◆ Supplied entries:
========
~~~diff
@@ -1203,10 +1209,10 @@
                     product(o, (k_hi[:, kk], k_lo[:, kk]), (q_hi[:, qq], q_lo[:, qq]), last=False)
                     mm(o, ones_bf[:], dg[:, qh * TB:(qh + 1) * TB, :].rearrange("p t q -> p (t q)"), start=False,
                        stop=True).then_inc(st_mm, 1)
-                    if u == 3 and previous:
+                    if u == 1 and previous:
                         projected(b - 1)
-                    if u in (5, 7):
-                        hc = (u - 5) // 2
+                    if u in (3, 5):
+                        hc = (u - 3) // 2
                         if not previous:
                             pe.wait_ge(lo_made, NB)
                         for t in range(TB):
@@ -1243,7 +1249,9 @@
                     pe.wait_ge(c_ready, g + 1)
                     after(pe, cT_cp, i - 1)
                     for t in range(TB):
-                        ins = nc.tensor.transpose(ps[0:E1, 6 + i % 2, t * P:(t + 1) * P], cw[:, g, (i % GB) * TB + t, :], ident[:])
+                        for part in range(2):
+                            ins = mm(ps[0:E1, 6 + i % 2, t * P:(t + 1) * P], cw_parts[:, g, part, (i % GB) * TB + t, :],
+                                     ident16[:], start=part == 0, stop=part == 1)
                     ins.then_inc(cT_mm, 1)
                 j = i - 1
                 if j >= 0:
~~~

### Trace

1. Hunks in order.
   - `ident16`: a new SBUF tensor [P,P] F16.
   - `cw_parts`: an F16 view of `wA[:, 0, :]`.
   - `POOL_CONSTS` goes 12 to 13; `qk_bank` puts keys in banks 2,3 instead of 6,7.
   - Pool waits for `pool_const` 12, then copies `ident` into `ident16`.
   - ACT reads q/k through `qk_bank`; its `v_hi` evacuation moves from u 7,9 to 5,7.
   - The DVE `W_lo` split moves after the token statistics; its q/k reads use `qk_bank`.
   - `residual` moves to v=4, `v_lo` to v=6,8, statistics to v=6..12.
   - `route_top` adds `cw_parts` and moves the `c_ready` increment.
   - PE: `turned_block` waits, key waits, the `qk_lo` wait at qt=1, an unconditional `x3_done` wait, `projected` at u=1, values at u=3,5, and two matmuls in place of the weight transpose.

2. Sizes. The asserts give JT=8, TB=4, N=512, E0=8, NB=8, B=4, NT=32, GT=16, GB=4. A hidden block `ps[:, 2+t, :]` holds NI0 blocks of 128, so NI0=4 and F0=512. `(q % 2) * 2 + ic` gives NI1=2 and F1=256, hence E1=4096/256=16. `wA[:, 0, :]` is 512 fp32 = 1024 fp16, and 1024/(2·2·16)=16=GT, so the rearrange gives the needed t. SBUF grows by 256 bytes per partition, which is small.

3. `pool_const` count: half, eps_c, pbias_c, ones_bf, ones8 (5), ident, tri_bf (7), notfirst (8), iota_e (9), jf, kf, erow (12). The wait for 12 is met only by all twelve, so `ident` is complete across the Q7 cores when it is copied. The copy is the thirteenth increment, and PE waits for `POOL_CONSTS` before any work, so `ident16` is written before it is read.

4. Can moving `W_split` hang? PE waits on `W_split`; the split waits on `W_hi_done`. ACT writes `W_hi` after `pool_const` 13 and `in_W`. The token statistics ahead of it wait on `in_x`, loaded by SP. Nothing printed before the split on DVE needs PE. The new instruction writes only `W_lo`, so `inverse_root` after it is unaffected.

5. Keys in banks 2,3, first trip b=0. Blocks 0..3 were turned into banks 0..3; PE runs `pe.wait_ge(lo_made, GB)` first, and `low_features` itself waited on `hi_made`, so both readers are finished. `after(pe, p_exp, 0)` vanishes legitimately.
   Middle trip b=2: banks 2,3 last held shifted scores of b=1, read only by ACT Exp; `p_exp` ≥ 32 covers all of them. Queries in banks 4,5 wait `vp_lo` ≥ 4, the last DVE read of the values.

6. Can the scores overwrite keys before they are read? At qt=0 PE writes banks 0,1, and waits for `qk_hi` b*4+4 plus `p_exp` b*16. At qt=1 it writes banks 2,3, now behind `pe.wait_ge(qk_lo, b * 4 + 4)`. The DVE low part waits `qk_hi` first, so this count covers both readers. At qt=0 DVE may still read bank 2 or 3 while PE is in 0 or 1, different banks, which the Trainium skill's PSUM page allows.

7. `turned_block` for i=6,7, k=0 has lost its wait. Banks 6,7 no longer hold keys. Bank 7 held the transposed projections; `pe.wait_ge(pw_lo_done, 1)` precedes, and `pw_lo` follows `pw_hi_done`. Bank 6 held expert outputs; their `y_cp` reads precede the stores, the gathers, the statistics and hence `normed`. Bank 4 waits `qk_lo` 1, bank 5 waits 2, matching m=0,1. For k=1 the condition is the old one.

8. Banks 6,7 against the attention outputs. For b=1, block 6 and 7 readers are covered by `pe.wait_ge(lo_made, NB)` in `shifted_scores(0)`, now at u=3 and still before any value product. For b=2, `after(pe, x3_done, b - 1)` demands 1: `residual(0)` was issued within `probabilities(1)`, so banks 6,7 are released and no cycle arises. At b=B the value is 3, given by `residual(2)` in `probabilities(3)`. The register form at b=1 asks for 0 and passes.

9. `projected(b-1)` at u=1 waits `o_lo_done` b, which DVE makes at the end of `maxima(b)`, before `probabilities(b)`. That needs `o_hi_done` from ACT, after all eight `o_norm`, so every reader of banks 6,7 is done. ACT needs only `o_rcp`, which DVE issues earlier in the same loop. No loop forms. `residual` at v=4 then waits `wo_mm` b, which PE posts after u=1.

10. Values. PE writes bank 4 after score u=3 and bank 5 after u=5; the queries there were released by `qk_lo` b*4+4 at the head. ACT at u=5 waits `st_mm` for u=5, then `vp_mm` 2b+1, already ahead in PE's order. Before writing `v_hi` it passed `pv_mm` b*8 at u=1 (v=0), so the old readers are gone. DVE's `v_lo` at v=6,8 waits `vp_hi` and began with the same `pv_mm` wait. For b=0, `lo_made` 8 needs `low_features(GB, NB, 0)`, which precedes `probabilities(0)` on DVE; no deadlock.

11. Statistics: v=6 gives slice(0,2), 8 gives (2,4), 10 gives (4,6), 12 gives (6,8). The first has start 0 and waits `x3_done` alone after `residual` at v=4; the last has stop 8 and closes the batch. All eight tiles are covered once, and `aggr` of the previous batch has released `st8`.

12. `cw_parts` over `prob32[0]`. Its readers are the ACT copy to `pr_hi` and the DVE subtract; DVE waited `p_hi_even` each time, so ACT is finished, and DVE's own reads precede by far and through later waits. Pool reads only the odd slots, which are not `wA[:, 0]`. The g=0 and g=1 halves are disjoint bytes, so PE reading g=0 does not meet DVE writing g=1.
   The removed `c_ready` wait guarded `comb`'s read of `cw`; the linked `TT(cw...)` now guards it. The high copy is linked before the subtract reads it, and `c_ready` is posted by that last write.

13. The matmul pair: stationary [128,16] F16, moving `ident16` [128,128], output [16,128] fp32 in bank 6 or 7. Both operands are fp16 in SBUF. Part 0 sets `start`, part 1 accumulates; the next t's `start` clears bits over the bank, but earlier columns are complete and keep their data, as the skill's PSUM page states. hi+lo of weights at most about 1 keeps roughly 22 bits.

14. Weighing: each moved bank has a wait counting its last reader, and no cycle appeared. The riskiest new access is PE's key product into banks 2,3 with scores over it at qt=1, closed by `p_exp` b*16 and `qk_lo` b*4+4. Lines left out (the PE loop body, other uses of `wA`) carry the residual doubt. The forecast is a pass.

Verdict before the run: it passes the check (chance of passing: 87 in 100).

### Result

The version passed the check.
========
◆ Required work: Write the entries out once more, exactly, without dropping a line.

◆ Solution to this exercise:
~~~diff
@@ -1203,10 +1209,10 @@
                     product(o, (k_hi[:, kk], k_lo[:, kk]), (q_hi[:, qq], q_lo[:, qq]), last=False)
                     mm(o, ones_bf[:], dg[:, qh * TB:(qh + 1) * TB, :].rearrange("p t q -> p (t q)"), start=False,
                        stop=True).then_inc(st_mm, 1)
-                    if u == 3 and previous:
+                    if u == 1 and previous:
                         projected(b - 1)
-                    if u in (5, 7):
-                        hc = (u - 5) // 2
+                    if u in (3, 5):
+                        hc = (u - 3) // 2
                         if not previous:
                             pe.wait_ge(lo_made, NB)
                         for t in range(TB):
@@ -1243,7 +1249,9 @@
                     pe.wait_ge(c_ready, g + 1)
                     after(pe, cT_cp, i - 1)
                     for t in range(TB):
-                        ins = nc.tensor.transpose(ps[0:E1, 6 + i % 2, t * P:(t + 1) * P], cw[:, g, (i % GB) * TB + t, :], ident[:])
+                        for part in range(2):
+                            ins = mm(ps[0:E1, 6 + i % 2, t * P:(t + 1) * P], cw_parts[:, g, part, (i % GB) * TB + t, :],
+                                     ident16[:], start=part == 0, stop=part == 1)
                     ins.then_inc(cT_mm, 1)
                 j = i - 1
                 if j >= 0:
~~~

### Trace

1. Hunks in order.
   - `ident16`: a new SBUF tensor [P,P] F16.
   - `cw_parts`: an F16 view of `wA[:, 0, :]`.
   - `POOL_CONSTS` goes 12 to 13; `qk_bank` puts keys in banks 2,3 instead of 6,7.
   - Pool waits for `pool_const` 12, then copies `ident` into `ident16`.
   - ACT reads q/k through `qk_bank`; its `v_hi` evacuation moves from u 7,9 to 5,7.
   - The DVE `W_lo` split moves after the token statistics; its q/k reads use `qk_bank`.
   - `residual` moves to v=4, `v_lo` to v=6,8, statistics to v=6..12.
   - `route_top` adds `cw_parts` and moves the `c_ready` increment.
   - PE: `turned_block` waits, key waits, the `qk_lo` wait at qt=1, an unconditional `x3_done` wait, `projected` at u=1, values at u=3,5, and two matmuls in place of the weight transpose.

2. Sizes. The asserts give JT=8, TB=4, N=512, E0=8, NB=8, B=4, NT=32, GT=16, GB=4. A hidden block `ps[:, 2+t, :]` holds NI0 blocks of 128, so NI0=4 and F0=512. `(q % 2) * 2 + ic` gives NI1=2 and F1=256, hence E1=4096/256=16. `wA[:, 0, :]` is 512 fp32 = 1024 fp16, and 1024/(2·2·16)=16=GT, so the rearrange gives the needed t. SBUF grows by 256 bytes per partition, which is small.

3. `pool_const` count: half, eps_c, pbias_c, ones_bf, ones8 (5), ident, tri_bf (7), notfirst (8), iota_e (9), jf, kf, erow (12). The wait for 12 is met only by all twelve, so `ident` is complete across the Q7 cores when it is copied. The copy is the thirteenth increment, and PE waits for `POOL_CONSTS` before any work, so `ident16` is written before it is read.

4. Can moving `W_split` hang? PE waits on `W_split`; the split waits on `W_hi_done`. ACT writes `W_hi` after `pool_const` 13 and `in_W`. The token statistics ahead of it wait on `in_x`, loaded by SP. Nothing printed before the split on DVE needs PE. The new instruction writes only `W_lo`, so `inverse_root` after it is unaffected.

5. Keys in banks 2,3, first trip b=0. Blocks 0..3 were turned into banks 0..3; PE runs `pe.wait_ge(lo_made, GB)` first, and `low_features` itself waited on `hi_made`, so both readers are finished. `after(pe, p_exp, 0)` vanishes legitimately.
   Middle trip b=2: banks 2,3 last held shifted scores of b=1, read only by ACT Exp; `p_exp` ≥ 32 covers all of them. Queries in banks 4,5 wait `vp_lo` ≥ 4, the last DVE read of the values.

6. Can the scores overwrite keys before they are read? At qt=0 PE writes banks 0,1, and waits for `qk_hi` b*4+4 plus `p_exp` b*16. At qt=1 it writes banks 2,3, now behind `pe.wait_ge(qk_lo, b * 4 + 4)`. The DVE low part waits `qk_hi` first, so this count covers both readers. At qt=0 DVE may still read bank 2 or 3 while PE is in 0 or 1, different banks, which the Trainium skill's PSUM page allows.

7. `turned_block` for i=6,7, k=0 has lost its wait. Banks 6,7 no longer hold keys. Bank 7 held the transposed projections; `pe.wait_ge(pw_lo_done, 1)` precedes, and `pw_lo` follows `pw_hi_done`. Bank 6 held expert outputs; their `y_cp` reads precede the stores, the gathers, the statistics and hence `normed`. Bank 4 waits `qk_lo` 1, bank 5 waits 2, matching m=0,1. For k=1 the condition is the old one.

8. Banks 6,7 against the attention outputs. For b=1, block 6 and 7 readers are covered by `pe.wait_ge(lo_made, NB)` in `shifted_scores(0)`, now at u=3 and still before any value product. For b=2, `after(pe, x3_done, b - 1)` demands 1: `residual(0)` was issued within `probabilities(1)`, so banks 6,7 are released and no cycle arises. At b=B the value is 3, given by `residual(2)` in `probabilities(3)`. The register form at b=1 asks for 0 and passes.

9. `projected(b-1)` at u=1 waits `o_lo_done` b, which DVE makes at the end of `maxima(b)`, before `probabilities(b)`. That needs `o_hi_done` from ACT, after all eight `o_norm`, so every reader of banks 6,7 is done. ACT needs only `o_rcp`, which DVE issues earlier in the same loop. No loop forms. `residual` at v=4 then waits `wo_mm` b, which PE posts after u=1.

10. Values. PE writes bank 4 after score u=3 and bank 5 after u=5; the queries there were released by `qk_lo` b*4+4 at the head. ACT at u=5 waits `st_mm` for u=5, then `vp_mm` 2b+1, already ahead in PE's order. Before writing `v_hi` it passed `pv_mm` b*8 at u=1 (v=0), so the old readers are gone. DVE's `v_lo` at v=6,8 waits `vp_hi` and began with the same `pv_mm` wait. For b=0, `lo_made` 8 needs `low_features(GB, NB, 0)`, which precedes `probabilities(0)` on DVE; no deadlock.

11. Statistics: v=6 gives slice(0,2), 8 gives (2,4), 10 gives (4,6), 12 gives (6,8). The first has start 0 and waits `x3_done` alone after `residual` at v=4; the last has stop 8 and closes the batch. All eight tiles are covered once, and `aggr` of the previous batch has released `st8`.

12. `cw_parts` over `prob32[0]`. Its readers are the ACT copy to `pr_hi` and the DVE subtract; DVE waited `p_hi_even` each time, so ACT is finished, and DVE's own reads precede by far and through later waits. Pool reads only the odd slots, which are not `wA[:, 0]`. The g=0 and g=1 halves are disjoint bytes, so PE reading g=0 does not meet DVE writing g=1.
   The removed `c_ready` wait guarded `comb`'s read of `cw`; the linked `TT(cw...)` now guards it. The high copy is linked before the subtract reads it, and `c_ready` is posted by that last write.

13. The matmul pair: stationary [128,16] F16, moving `ident16` [128,128], output [16,128] fp32 in bank 6 or 7. Both operands are fp16 in SBUF. Part 0 sets `start`, part 1 accumulates; the next t's `start` clears bits over the bank, but earlier columns are complete and keep their data, as the skill's PSUM page states. hi+lo of weights at most about 1 keeps roughly 22 bits.

14. Weighing: each moved bank has a wait counting its last reader, and no cycle appeared. The riskiest new access is PE's key product into banks 2,3 with scores over it at qt=1, closed by `p_exp` b*16 and `qk_lo` b*4+4. Lines left out (the PE loop body, other uses of `wA`) carry the residual doubt. The forecast is a pass.

Verdict before the run: it passes the check (chance of passing: 87 in 100).

### Result

The version passed the check.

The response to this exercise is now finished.